A robust workflow to study protein correlated motion from ambient temperature crystallography and total scattering

ACA Annual Meeting: Session 2.1.4 Macromolecular Structure Under Physiological Conditions

Meisburger SP, Ando N.

Abstract

Protein “breathing motions”, or sub-angstrom collective displacements, are thought to play a critical role in functions including allostery, signaling, and catalysis. However, current techniques to study these motions are limited to spectroscopy and computational modeling. We have developed a high-resolution experimental approach based on total scattering (Bragg and diffuse) from protein crystals at ambient temperature (TS/RT-MX).
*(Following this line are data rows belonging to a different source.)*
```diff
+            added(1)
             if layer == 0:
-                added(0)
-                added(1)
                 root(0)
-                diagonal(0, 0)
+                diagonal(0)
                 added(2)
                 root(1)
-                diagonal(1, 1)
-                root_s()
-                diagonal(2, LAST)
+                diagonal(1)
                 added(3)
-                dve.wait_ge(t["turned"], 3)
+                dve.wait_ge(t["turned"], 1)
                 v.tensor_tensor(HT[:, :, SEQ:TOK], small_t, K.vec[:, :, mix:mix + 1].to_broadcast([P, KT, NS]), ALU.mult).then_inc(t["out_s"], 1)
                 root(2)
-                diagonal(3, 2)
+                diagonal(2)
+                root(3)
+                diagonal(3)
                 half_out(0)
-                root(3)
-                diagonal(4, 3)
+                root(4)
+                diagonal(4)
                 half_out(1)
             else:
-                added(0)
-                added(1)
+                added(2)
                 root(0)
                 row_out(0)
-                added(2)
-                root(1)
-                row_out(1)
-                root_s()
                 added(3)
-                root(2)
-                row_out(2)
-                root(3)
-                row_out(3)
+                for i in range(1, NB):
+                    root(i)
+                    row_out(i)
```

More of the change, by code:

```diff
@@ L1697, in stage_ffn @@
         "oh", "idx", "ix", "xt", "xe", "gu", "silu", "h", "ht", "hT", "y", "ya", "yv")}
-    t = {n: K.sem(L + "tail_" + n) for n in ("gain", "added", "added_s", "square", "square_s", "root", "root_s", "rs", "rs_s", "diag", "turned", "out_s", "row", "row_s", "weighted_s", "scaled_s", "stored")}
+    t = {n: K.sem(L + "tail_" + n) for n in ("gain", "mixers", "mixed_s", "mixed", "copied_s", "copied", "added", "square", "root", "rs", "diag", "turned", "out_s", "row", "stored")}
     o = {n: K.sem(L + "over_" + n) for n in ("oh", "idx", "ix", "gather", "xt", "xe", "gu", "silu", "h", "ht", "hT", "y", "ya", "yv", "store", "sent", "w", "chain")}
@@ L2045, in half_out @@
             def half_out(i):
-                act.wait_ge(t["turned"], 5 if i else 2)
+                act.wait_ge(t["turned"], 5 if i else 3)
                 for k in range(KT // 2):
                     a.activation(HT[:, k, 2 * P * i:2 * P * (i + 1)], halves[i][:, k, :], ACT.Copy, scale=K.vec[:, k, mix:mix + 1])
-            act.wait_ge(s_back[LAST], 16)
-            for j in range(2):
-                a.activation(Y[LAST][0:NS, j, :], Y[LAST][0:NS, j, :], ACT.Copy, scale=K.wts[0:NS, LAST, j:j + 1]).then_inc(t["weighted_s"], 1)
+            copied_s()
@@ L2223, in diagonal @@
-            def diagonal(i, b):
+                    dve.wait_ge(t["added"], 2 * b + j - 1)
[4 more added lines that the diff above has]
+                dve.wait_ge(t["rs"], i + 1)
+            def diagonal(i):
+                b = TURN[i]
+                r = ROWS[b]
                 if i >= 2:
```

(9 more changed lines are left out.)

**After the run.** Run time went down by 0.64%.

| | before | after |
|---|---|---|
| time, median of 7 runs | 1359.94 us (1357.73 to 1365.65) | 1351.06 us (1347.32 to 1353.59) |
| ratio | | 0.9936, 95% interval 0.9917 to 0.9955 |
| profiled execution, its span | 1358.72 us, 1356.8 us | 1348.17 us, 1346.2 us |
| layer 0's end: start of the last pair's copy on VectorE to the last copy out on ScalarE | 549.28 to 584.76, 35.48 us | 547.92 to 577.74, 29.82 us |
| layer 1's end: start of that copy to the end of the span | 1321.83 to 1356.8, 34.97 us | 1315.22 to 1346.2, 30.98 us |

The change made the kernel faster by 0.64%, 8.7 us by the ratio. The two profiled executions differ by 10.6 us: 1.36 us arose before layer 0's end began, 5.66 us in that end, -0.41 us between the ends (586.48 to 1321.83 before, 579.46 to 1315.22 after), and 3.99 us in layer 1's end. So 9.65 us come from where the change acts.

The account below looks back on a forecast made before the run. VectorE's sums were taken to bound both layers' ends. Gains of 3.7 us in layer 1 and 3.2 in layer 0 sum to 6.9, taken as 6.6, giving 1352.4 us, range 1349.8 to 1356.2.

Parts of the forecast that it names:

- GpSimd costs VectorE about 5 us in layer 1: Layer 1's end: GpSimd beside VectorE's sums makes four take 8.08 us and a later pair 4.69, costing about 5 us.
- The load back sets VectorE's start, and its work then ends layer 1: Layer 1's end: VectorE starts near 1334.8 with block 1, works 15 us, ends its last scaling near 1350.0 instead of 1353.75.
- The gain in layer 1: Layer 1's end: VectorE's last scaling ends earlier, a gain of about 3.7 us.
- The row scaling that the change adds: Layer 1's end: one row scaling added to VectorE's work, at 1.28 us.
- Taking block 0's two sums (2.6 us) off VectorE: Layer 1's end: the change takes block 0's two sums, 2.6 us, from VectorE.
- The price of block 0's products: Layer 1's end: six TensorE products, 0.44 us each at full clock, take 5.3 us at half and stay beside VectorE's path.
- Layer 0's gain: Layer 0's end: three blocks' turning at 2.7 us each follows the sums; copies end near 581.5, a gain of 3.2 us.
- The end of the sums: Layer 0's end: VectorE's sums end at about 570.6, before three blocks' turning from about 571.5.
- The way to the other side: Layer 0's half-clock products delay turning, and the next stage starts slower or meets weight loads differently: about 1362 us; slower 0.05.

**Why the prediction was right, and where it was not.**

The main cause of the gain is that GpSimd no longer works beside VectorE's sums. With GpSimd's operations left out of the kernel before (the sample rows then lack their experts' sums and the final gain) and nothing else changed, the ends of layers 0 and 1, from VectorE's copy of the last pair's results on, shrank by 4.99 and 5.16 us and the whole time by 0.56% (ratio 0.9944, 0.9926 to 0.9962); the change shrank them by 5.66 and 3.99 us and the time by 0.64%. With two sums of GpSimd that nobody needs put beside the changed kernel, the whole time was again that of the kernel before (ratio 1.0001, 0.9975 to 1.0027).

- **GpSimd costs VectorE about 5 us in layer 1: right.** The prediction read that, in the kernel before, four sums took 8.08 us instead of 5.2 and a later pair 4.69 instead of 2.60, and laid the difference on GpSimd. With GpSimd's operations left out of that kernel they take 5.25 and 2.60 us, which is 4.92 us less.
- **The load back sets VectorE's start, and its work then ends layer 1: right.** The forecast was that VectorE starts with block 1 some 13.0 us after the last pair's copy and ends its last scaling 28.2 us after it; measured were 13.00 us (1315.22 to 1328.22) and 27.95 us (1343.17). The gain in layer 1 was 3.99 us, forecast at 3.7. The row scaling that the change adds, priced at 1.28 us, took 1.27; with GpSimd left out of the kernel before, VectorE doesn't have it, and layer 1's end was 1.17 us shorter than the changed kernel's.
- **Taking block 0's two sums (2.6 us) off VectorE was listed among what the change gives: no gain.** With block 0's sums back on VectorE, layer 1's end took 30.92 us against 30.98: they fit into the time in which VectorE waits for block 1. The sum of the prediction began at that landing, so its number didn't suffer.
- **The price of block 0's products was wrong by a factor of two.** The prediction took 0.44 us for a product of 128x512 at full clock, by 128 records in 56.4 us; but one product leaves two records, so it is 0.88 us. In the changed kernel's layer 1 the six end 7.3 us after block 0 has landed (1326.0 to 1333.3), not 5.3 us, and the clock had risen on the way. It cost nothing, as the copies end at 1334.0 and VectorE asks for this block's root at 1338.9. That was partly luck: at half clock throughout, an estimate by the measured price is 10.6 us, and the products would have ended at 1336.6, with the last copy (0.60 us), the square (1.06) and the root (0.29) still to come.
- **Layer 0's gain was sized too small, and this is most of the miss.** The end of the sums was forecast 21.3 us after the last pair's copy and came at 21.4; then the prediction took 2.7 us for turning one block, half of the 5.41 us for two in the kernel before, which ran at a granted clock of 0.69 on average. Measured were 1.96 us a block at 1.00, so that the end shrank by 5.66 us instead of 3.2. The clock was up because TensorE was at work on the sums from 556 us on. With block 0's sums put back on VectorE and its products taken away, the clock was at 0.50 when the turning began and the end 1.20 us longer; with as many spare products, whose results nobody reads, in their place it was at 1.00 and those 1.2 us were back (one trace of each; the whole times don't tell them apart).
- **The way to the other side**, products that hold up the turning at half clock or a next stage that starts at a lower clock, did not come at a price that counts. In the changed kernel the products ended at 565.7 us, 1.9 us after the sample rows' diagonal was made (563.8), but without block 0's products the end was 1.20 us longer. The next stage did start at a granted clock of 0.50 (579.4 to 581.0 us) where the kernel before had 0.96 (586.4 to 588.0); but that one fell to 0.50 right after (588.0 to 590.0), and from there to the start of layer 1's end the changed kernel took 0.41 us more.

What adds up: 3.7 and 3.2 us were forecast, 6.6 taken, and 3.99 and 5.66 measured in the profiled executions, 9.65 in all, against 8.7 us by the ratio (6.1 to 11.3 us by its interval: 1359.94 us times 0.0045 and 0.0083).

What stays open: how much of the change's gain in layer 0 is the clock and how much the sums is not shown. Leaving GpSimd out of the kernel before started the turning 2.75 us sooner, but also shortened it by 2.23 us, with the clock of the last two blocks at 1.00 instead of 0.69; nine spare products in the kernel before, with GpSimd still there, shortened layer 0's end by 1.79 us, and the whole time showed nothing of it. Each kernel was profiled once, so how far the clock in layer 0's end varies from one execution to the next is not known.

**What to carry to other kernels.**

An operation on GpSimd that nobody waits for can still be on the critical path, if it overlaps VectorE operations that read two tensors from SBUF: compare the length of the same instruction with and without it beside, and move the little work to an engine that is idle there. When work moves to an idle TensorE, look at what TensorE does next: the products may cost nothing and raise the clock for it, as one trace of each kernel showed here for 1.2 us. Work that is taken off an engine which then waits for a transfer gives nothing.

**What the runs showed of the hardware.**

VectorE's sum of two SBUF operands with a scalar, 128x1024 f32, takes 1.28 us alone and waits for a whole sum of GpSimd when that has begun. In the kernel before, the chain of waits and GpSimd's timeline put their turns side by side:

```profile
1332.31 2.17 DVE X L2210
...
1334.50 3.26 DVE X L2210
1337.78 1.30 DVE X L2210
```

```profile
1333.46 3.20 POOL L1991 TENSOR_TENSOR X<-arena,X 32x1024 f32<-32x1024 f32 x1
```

We recently showed that the important lattice disorder contribution to diffuse scattering can separated computationally to reveal internal motion in the case of a model protein crystal system. We have now developed a more general workflow which we demonstrate using polymorphs of lysozyme. We introduce DISCOBALL, a tool for validating lattice disorder models against a model-free deconvolution of peaks in the 3D-ΔPDF. Using DISCOBALL, we show that elastic vibrations account for the lattice disorder in all polymorphs. In addition, we observe a residual signal from internal motion that is present in all polymorphs and reproducible between nominally identical crystals. Finally, prospects for fitting models of internal motion to the residual TS/RT-MX data are explored.